The course teaches a a lot of information and explains everything from a beginners POV which is great. I only have 2 issues with this course, the use of proprietary software instead of all open source software and NO CONTINUED SUPPORT for about 3 years since the course has been out. Either update the specialization or cancel it.

교육 기관: Paulius J

2020년 7월 27일

Wanted a course on ML. Could not find anything except this. Therefore decided to take it.
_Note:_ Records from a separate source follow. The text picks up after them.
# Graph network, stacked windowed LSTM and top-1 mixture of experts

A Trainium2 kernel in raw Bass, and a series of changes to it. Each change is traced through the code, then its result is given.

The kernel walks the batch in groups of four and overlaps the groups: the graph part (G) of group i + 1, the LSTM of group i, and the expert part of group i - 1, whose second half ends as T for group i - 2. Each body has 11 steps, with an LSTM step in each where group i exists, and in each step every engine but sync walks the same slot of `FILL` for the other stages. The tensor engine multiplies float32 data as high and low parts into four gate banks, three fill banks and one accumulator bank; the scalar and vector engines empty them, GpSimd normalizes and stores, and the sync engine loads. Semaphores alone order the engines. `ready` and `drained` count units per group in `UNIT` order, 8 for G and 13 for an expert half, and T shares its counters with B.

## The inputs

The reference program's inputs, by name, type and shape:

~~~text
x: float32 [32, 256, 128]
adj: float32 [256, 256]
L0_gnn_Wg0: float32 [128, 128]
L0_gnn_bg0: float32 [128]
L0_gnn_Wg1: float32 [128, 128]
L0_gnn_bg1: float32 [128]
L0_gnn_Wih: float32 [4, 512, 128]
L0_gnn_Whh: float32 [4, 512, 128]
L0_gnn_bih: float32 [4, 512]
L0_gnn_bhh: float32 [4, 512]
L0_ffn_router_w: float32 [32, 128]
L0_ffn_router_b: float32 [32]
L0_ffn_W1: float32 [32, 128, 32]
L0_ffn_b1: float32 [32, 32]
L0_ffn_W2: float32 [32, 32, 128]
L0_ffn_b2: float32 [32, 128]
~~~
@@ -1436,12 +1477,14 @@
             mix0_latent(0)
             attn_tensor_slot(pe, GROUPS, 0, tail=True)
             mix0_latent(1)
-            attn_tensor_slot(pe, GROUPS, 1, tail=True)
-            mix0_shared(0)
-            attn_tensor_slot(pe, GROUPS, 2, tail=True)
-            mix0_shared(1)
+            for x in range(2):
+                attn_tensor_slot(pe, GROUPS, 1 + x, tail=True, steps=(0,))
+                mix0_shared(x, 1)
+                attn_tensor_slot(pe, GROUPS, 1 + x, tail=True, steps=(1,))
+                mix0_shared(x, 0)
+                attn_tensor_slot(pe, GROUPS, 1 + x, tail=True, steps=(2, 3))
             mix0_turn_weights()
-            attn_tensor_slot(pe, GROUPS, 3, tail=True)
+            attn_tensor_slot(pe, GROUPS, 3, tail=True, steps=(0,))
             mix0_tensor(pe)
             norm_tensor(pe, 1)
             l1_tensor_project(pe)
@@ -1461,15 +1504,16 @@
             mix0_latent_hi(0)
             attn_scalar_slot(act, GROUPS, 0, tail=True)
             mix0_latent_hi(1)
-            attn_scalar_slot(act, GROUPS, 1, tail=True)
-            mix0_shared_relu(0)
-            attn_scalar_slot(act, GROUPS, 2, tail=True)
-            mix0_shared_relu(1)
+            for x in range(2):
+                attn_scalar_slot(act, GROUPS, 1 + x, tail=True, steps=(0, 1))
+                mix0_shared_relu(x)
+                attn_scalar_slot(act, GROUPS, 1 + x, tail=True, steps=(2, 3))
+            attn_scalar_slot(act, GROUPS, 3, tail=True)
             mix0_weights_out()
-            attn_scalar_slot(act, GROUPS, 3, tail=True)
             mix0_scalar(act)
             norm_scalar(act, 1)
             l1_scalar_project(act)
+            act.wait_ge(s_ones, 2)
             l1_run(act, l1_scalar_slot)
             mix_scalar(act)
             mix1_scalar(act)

However not so sure Turi Create/Graphlab is the best option (had installing issues as a Python beginer). Was it worth to use it instead of Scikit learn? Also I would expect closer connection between quiz tasks and study material.

교육 기관: Salvador V M

2017년 11월 4일

Good for start in machine learning concepts. Good because they use Jupyter Notebook an python (they use python 2, it would be better 3). But I don't like much the graphlab library for data frames. And also the quizzes are a bit difficult. You have no the whole information in the documentation to solve them.

교육 기관: Romain R

2017년 4월 10일

The content is really good, well explained=> 5 stars, nothing to add.

Why the 3 stars then ? Graphlab. If you use the pydata stack, as it is said to be possible in every assignments, you get stuck on the quizz due to variations on data and the algorithm used, so you can't really get quite the same answers.